I agree with Mr. Wood that we have this problem and that we must shorten the hours of labor and increase the wages of labor, and the Wagner-Connery bill proposes to give labor its full rights. Then in your unemployment insurance you will derive other benefits so that when a man is thrown out of employment he will be paid, and there is no doubt that they will not be anxious to throw a man out and then have to pay him when laid off through unemployment insurance. And then in regard to the man above 40 years of age-it used to be 45 years, and now when they get to 40 they drop them out. We want you to know that this committee can legislate on these various problems except that of taxing the machines, and this committee has been doing it for 3 or 4 years. We have been trying to get legislation that will take care of it.

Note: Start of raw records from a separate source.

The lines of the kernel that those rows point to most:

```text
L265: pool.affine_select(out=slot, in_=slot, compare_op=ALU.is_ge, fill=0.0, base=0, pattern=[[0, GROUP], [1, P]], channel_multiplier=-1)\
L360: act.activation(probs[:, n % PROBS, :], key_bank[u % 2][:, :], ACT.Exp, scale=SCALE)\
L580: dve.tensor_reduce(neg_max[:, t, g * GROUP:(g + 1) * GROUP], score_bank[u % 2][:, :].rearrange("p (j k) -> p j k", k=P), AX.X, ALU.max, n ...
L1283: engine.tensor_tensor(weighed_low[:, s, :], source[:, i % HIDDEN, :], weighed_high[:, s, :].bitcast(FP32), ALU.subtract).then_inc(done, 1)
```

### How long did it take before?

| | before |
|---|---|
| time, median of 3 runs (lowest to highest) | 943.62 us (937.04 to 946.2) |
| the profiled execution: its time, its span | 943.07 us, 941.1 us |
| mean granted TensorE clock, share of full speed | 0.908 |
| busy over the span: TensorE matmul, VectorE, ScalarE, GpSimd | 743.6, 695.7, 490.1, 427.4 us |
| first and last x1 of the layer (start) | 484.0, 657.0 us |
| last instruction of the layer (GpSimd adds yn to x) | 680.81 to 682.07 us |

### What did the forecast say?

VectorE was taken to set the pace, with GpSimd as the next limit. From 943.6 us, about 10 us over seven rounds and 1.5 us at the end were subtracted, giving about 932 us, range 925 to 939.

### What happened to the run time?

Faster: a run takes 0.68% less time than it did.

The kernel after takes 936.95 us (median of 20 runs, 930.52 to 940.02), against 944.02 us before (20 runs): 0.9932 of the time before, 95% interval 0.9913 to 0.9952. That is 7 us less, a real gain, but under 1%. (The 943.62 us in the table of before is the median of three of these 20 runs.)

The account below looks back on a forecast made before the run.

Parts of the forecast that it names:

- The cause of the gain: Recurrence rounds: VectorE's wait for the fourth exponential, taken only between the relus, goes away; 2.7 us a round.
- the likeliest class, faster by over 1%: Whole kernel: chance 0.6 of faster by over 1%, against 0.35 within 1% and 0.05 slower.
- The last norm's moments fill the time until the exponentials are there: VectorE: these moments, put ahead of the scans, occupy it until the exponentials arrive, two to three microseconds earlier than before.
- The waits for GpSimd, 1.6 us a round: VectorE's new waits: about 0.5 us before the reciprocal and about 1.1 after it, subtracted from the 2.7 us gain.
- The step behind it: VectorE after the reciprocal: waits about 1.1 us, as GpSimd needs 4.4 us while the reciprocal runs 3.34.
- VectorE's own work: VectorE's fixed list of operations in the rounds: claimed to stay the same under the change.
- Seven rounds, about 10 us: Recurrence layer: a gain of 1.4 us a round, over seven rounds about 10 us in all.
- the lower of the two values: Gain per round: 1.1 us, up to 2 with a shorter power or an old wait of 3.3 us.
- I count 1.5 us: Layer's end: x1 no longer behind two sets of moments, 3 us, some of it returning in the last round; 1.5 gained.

Mr. SMITH. Yes; and our purpose up there in Pennsylvania appears to be to get a cooperative program to save the industry-that is, the hand-making cigar industry. You understand from my statements in the small brief which I just read that the survey last year showed that many of the men, the manufacturers, were losing money, and some only operating on a small profit, so that our petition or our problem is a cooperative one among the cigar makers and the manufacturers of hand-made cigars and the people profiting directly or indirectly by the industry.

The CHAIRMAN. Of course, you always have the selfish interest of the man who is putting the machine in. He will not cooperate with the makers of hand-made cigars, even if the people starve. That is not his business and he is running his business and he is going to make a profit.

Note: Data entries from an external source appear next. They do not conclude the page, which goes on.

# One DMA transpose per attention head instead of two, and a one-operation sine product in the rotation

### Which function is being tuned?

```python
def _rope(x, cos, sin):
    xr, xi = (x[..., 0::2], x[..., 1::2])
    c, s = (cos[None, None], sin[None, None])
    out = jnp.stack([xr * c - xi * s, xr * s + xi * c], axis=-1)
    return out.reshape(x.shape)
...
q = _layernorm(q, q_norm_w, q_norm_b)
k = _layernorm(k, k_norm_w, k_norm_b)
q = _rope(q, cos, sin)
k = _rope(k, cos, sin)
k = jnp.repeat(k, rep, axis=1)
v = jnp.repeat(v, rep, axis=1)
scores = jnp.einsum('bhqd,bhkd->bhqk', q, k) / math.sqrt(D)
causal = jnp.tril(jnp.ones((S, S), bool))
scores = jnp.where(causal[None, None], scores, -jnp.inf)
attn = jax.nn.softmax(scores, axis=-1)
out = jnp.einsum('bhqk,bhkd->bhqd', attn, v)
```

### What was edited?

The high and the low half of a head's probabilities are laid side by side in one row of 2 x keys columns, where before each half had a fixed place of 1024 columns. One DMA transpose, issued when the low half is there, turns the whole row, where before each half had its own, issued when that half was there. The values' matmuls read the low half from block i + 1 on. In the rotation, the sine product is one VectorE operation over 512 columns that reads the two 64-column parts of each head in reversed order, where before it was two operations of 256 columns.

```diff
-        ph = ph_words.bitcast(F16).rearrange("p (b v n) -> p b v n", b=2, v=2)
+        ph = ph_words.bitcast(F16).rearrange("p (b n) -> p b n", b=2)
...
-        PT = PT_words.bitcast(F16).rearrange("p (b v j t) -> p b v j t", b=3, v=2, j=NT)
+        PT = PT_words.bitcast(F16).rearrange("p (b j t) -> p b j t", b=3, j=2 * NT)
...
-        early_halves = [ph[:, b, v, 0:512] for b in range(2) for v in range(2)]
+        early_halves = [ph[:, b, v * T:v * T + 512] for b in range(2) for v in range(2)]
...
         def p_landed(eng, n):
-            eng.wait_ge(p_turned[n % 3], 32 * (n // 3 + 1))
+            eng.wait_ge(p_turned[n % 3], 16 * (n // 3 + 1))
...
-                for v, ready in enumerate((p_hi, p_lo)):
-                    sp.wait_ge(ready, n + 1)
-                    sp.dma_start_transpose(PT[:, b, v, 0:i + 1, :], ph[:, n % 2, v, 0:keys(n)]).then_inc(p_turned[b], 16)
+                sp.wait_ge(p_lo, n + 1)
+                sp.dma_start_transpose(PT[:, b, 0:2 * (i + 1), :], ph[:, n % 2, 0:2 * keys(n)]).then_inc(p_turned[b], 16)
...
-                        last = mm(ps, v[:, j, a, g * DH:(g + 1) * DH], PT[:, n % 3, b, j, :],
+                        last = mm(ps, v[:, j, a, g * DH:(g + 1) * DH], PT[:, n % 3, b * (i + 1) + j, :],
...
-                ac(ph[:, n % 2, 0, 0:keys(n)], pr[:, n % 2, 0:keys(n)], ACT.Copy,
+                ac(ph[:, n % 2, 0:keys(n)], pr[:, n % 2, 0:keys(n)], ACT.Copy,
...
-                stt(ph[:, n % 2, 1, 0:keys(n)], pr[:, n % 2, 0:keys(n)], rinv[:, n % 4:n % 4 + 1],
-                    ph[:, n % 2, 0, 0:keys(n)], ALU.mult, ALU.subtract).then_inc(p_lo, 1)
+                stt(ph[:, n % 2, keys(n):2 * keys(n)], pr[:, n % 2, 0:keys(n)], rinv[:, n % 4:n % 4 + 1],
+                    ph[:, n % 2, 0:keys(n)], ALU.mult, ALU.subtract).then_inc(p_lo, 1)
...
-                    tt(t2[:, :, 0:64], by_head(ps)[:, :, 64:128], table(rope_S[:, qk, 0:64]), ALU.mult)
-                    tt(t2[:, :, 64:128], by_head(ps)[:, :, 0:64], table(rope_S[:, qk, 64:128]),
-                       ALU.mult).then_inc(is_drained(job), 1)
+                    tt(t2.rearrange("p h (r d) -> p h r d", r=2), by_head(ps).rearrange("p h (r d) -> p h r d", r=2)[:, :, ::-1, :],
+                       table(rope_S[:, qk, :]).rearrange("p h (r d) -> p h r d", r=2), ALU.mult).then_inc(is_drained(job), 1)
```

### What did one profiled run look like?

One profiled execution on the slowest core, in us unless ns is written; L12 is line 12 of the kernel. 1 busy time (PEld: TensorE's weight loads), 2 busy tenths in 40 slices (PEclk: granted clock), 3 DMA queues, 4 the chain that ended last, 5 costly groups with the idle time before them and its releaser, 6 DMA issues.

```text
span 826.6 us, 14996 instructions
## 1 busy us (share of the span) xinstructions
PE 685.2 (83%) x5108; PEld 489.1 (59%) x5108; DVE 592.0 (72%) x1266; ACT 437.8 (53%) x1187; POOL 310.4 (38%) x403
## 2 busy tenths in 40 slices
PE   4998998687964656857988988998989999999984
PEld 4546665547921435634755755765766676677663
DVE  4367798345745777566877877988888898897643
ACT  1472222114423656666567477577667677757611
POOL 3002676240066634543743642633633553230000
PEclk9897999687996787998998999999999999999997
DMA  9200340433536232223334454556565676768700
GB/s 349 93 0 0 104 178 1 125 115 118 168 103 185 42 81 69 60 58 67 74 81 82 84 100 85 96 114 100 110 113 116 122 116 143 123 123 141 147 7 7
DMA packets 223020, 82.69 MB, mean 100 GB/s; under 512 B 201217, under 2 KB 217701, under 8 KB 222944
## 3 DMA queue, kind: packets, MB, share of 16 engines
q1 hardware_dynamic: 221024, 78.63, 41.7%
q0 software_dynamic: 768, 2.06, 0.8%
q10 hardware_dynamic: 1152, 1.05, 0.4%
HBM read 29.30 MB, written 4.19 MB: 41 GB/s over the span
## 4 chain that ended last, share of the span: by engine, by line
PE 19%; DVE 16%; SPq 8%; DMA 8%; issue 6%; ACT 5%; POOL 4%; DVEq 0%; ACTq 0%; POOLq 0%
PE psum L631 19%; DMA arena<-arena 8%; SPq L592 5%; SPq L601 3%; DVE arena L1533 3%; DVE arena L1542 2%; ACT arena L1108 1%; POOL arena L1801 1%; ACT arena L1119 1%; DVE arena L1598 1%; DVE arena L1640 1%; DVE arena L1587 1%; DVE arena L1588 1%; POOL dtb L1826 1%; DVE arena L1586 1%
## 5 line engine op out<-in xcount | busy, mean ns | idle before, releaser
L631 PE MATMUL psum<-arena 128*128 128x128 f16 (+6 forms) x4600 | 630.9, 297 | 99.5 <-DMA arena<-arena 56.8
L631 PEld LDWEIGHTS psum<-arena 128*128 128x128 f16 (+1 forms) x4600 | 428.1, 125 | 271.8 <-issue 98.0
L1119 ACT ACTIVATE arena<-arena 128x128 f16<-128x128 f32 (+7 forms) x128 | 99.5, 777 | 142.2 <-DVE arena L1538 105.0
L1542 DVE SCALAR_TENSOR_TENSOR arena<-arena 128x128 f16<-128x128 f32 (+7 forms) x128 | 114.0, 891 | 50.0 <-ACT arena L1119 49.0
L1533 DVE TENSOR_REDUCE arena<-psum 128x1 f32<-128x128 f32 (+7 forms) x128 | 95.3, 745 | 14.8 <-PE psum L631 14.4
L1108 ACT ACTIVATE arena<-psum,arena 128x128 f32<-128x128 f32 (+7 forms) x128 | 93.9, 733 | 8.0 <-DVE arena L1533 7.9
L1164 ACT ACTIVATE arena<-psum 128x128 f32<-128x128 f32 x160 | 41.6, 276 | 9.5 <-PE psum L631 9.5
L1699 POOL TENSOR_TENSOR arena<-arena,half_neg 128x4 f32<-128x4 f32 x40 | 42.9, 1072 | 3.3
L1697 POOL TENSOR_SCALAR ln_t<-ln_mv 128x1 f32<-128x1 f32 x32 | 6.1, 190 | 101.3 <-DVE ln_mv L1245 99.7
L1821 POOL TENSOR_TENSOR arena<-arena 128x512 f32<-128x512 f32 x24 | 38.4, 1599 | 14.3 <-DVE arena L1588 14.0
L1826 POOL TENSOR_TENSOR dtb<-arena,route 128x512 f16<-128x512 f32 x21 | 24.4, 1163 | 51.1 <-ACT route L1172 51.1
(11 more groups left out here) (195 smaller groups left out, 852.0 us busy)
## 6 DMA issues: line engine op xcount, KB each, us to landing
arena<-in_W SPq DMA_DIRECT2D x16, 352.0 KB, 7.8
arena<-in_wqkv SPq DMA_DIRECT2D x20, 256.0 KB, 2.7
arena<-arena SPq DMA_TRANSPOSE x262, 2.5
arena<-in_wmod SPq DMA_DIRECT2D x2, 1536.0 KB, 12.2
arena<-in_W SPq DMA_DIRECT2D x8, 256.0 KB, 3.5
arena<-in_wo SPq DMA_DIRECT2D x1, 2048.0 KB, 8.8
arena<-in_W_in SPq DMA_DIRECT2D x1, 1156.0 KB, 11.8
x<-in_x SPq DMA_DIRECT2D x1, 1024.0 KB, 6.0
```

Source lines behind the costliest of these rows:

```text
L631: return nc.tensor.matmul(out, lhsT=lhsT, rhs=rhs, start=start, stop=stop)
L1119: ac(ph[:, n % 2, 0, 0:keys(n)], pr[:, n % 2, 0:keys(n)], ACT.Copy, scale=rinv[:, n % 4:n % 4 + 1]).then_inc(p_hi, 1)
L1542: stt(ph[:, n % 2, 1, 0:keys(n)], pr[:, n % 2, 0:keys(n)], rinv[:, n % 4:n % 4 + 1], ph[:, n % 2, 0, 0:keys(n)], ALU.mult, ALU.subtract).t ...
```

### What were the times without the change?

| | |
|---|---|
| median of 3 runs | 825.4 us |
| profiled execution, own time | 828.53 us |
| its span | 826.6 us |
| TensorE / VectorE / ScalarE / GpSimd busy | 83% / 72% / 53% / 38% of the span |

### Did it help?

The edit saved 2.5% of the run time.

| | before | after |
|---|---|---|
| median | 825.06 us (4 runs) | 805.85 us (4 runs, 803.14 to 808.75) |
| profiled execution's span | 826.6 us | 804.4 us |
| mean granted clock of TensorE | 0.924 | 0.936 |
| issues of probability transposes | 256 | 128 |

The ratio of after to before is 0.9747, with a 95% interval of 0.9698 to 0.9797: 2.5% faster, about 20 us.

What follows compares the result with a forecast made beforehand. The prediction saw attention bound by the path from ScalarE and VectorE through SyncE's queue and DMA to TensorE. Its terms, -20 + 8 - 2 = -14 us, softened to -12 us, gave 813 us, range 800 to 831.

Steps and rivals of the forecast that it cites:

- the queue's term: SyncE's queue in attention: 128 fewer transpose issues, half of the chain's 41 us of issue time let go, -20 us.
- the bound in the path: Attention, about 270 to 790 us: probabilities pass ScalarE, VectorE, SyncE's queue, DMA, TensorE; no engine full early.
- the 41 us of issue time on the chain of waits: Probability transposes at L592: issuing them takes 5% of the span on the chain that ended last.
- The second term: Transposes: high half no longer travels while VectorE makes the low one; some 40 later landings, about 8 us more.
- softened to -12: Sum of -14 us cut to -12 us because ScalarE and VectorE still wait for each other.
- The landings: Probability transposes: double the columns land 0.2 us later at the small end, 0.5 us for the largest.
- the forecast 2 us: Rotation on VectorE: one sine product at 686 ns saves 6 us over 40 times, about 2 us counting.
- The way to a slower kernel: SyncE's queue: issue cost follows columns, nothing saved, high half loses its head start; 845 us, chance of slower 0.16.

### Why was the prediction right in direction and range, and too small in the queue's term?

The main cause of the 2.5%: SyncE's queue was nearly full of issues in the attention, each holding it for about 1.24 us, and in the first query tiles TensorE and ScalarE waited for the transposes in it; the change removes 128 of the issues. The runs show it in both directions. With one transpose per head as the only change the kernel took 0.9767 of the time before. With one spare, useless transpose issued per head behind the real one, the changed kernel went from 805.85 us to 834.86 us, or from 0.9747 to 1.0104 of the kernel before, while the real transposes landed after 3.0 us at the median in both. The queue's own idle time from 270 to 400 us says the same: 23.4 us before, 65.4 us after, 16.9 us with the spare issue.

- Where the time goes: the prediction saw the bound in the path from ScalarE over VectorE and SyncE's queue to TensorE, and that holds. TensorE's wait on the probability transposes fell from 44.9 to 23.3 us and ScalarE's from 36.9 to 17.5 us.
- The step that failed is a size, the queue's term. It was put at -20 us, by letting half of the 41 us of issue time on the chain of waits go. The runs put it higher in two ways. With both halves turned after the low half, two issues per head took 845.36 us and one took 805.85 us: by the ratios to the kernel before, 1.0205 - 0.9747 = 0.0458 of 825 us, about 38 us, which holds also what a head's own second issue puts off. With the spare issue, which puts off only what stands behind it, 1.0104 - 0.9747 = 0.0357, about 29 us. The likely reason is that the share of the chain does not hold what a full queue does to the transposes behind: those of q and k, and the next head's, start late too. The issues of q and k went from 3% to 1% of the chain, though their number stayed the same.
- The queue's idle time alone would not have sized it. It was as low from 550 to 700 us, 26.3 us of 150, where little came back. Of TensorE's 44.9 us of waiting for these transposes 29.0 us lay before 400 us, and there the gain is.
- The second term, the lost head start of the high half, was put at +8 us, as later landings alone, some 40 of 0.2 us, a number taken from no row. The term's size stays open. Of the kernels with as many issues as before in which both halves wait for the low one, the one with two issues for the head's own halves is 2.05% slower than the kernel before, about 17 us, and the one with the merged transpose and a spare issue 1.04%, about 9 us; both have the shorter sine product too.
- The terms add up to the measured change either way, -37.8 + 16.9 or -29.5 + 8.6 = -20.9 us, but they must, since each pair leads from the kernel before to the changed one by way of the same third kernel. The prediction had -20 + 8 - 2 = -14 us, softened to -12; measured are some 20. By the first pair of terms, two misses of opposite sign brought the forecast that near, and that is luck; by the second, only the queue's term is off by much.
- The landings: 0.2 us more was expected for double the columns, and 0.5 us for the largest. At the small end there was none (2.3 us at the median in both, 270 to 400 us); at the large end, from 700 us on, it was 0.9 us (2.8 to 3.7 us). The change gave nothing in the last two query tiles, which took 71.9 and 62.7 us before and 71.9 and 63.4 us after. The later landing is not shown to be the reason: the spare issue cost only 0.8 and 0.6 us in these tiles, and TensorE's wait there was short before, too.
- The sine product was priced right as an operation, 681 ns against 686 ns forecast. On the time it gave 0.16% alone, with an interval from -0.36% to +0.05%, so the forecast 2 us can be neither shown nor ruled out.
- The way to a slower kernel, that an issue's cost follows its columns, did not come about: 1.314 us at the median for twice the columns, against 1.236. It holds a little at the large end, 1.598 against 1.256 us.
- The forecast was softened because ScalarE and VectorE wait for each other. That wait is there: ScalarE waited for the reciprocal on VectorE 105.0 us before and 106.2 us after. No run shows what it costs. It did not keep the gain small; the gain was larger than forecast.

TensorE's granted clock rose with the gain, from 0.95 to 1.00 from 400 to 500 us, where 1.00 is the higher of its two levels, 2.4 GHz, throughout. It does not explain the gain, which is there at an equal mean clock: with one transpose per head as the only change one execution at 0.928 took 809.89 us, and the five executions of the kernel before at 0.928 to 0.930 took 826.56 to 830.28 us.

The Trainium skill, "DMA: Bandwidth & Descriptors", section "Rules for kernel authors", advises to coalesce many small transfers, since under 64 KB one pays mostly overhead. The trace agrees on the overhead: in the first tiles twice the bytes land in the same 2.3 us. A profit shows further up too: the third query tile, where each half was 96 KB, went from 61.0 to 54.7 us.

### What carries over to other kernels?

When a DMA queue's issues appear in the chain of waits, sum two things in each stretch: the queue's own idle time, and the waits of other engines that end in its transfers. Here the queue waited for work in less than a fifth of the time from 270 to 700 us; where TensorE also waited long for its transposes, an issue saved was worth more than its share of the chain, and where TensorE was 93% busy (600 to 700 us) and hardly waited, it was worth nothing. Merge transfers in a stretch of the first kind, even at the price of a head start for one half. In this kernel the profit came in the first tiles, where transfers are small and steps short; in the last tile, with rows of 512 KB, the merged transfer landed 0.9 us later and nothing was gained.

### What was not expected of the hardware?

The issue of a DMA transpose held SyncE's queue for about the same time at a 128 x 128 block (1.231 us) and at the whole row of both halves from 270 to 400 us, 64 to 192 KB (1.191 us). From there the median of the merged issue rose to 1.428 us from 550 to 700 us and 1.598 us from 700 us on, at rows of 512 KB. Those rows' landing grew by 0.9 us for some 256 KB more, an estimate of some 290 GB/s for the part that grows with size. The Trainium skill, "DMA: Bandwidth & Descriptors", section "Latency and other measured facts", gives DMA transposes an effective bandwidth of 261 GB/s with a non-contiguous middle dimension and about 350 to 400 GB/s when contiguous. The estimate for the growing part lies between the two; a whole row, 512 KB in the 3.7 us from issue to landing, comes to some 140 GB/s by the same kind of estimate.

Mr. LESINSKI. What do these two girls get for the two-8-hour day machine running?

Mr. HAINES. I think I can answer that.

Mr. WOOD. What is it?

Mr. HAINES. Twenty-nine cents an hour on the machine, minimum. Mr. WOOD. In some instances it is lower than that?

Mr. HAINES. On the hand makers it is 27 cents. They make the two-for-5-cent cigars. They are compelled to stick to the manufacture of these two-for-5-cent cigars because they cannot go out in the highly competitive market and get the 5 cents.

The CHAIRMAN. I want to call the attention of the committee to the fact that it is 7 minutes to 12.

Mr. HAINES. You might do what they have done in Germany. They do not allow them to use the automatic cigar machines.

Mr. RAMSPECK. I want to get this in the record, that for manufacturing cigars by machinery the hourly cost is 58 cents as compared with the hand cost of $1.89 an hour for the same production.

Mr. HAINES. I have just been told that the wages that are now being paid to the operators of the machines are as follows: The first 2 weeks they get $6 a week, the second period of 2 weeks they get $8 a week, and the third period of 2 weeks they get $10 a week, and after that they are paid the minimum.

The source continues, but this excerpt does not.